On March 16, 2012, Trustmark National Bank (TNB) completed its merger with Bay Bank & Trust Co. (Bay Bank), a 76-year old financial institution headquartered in Panama City, Florida. Trustmark acquired all outstanding common stock of Bay Bank for approximately $22 million in cash and stock, comprised of $10 million in cash and the issuance of approximately 510 thousand shares of Trustmark common stock valued at $12 million. This acquisition was accounted for under the acquisition method in accordance with FASB ASC Topic 805, “Business Combinations.” Accordingly, the assets and liabilities, both tangible and intangible, are recorded at their estimated fair values as of the acquisition date. The purchase price allocation was deemed preliminary as of March 31, 2012 and was finalized in the second quarter of 2012.

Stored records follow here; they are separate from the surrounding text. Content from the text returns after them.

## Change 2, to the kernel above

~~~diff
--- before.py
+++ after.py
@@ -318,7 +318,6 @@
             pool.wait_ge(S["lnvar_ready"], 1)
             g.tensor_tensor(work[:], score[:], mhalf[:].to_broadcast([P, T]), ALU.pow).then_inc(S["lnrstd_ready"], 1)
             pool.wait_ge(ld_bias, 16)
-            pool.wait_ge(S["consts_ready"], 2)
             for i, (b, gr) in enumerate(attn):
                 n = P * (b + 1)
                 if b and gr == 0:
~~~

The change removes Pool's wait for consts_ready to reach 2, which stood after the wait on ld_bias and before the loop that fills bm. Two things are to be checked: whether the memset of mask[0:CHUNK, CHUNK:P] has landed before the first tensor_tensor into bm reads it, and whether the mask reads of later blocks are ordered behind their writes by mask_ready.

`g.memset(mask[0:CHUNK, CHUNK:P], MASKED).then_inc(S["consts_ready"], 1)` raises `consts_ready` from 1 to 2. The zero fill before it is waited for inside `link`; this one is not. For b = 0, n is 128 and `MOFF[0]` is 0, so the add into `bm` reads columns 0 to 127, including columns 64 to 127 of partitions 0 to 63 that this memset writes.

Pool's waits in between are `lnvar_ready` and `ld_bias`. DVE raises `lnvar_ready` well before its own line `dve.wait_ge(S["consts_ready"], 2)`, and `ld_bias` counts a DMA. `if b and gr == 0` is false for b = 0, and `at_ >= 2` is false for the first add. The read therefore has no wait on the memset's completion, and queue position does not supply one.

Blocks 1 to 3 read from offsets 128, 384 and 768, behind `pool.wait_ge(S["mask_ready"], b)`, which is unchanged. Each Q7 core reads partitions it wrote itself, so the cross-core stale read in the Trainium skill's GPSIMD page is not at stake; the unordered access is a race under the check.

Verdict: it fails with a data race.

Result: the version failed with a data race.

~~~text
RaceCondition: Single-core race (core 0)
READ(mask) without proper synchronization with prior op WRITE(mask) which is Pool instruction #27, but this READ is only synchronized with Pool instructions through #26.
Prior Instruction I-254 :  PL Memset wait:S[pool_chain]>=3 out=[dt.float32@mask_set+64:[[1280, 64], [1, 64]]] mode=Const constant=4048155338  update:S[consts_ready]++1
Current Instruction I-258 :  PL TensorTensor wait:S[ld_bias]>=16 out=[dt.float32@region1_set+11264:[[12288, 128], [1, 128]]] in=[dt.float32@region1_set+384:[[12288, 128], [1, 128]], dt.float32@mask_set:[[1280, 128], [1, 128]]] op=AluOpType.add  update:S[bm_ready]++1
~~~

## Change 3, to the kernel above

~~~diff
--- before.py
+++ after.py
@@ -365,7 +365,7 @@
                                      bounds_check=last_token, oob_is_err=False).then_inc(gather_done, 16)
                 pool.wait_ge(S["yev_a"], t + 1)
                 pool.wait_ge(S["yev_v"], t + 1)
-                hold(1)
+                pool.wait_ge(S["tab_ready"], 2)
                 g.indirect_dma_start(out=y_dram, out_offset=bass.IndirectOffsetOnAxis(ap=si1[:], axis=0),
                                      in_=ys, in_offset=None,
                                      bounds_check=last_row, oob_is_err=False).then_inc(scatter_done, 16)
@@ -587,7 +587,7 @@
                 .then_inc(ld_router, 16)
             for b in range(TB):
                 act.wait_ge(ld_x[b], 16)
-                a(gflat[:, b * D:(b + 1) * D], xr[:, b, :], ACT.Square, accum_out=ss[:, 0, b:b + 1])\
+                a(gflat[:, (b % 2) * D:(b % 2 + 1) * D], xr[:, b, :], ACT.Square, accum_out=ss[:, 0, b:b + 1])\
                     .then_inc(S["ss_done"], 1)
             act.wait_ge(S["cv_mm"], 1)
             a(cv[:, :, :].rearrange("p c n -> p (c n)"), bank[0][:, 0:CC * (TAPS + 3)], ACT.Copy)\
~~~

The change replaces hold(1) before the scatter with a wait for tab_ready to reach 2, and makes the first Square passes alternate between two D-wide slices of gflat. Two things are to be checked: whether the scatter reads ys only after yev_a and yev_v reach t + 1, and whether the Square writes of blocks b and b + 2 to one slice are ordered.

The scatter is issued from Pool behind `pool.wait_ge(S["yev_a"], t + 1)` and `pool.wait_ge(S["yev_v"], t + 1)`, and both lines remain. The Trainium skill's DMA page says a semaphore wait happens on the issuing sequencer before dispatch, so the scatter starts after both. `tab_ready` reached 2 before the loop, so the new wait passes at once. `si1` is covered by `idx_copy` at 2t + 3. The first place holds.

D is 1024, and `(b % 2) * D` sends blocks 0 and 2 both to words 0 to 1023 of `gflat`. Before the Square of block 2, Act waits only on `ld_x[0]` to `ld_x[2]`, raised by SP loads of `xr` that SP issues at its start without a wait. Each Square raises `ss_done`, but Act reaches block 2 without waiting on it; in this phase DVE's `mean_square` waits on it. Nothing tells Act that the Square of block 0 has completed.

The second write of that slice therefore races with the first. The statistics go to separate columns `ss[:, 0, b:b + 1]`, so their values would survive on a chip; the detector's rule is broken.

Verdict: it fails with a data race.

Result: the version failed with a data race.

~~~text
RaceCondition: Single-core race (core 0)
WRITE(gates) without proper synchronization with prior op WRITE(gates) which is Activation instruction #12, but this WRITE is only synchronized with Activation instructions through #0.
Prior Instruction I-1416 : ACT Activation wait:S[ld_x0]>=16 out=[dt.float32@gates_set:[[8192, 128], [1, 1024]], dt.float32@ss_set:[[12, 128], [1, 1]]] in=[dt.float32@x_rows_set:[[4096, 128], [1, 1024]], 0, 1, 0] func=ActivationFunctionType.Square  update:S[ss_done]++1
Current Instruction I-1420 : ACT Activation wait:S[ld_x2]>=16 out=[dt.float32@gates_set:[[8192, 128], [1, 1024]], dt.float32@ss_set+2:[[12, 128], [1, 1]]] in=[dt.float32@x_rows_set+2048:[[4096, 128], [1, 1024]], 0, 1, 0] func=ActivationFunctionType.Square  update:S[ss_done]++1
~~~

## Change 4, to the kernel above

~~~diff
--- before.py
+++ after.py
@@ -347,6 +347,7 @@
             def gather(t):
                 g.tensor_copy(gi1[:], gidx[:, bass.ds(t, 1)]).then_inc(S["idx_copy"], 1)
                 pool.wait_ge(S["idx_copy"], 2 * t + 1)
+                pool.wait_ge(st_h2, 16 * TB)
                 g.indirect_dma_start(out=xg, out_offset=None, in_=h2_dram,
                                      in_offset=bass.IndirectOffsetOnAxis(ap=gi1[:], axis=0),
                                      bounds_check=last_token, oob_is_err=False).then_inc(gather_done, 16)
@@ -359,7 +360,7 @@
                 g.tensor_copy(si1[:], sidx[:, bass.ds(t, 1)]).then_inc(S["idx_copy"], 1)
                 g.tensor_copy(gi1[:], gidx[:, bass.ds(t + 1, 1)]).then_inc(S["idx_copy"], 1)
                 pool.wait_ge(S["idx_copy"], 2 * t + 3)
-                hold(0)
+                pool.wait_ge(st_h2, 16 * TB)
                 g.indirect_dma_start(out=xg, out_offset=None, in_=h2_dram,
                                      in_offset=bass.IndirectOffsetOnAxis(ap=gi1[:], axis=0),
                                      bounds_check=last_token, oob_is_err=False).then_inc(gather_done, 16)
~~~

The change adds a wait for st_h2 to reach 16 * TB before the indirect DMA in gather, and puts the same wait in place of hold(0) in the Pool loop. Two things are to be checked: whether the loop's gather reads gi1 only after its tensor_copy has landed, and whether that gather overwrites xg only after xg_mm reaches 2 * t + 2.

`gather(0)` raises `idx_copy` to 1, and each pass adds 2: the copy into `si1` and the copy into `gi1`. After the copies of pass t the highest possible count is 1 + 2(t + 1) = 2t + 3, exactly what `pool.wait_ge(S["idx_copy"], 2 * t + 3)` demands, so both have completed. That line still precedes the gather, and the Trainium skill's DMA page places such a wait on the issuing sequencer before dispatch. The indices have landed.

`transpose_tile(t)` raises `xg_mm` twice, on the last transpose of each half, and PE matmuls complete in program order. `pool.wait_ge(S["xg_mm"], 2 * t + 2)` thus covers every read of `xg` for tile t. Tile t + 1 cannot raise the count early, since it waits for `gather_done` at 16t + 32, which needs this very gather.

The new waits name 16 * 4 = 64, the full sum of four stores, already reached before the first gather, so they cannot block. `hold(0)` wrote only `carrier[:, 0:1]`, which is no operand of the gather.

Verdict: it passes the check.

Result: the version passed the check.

The statement of assets purchased and liabilities assumed in the Bay Bank acquisition is presented below at their estimated fair values as of the acquisition date of March 16, 2012 ($ in thousands):

            Assets        
Cash and due from banks $ 88,154
Securities available for sale 26,369
Acquired noncovered loans 97,914
Premises and equipment, net 9,466
Identifiable intangible assets 7,017
Other real estate 2,569
Other assets   3,471
Total Assets   234,960
 
Liabilities
Deposits 208,796
Other liabilities   526
Total Liabilities   209,322
 
Net assets acquired at fair value 25,638
Consideration paid to Bay Bank   22,003
 
Bargain purchase gain 3,635
Income taxes   -
Bargain purchase gain, net of taxes $ 3,635
 

The bargain purchase gain represents the excess of the net of the estimated fair value of the assets acquired and liabilities assumed over the consideration paid to Bay Bank. Initially, Trustmark recognized a bargain purchase gain of $2.8 million during the first quarter of 2012 and subsequently increased the bargain purchase gain by $881 thousand during the second quarter of 2012 as the fair values associated with the Bay Bank acquisition were finalized. The gain of $3.6 million recognized by Trustmark is considered a gain from a bargain purchase under FASB ASC Topic 805 and is included in other noninterest income. Included in noninterest expense during the first quarter of 2012 are non-routine Bay Bank transaction expenses totaling approximately $2.6 million (change in control and severance expense of $672 thousand included in salaries and benefits; contract termination and other expenses of $1.9 million included in other expense).

Loans acquired from Bay Bank were evaluated under a fair value process involving various degrees of deterioration in credit quality since origination, and also for those loans for which it was probable at acquisition that TNB would not be able to collect all contractually required payments. These loans, with the exception of revolving credit agreements, are referred to as acquired impaired loans and are accounted for in accordance with FASB ASC Topic 310-30, “Loans and Debt Securities Acquired with Deteriorated Credit Quality.”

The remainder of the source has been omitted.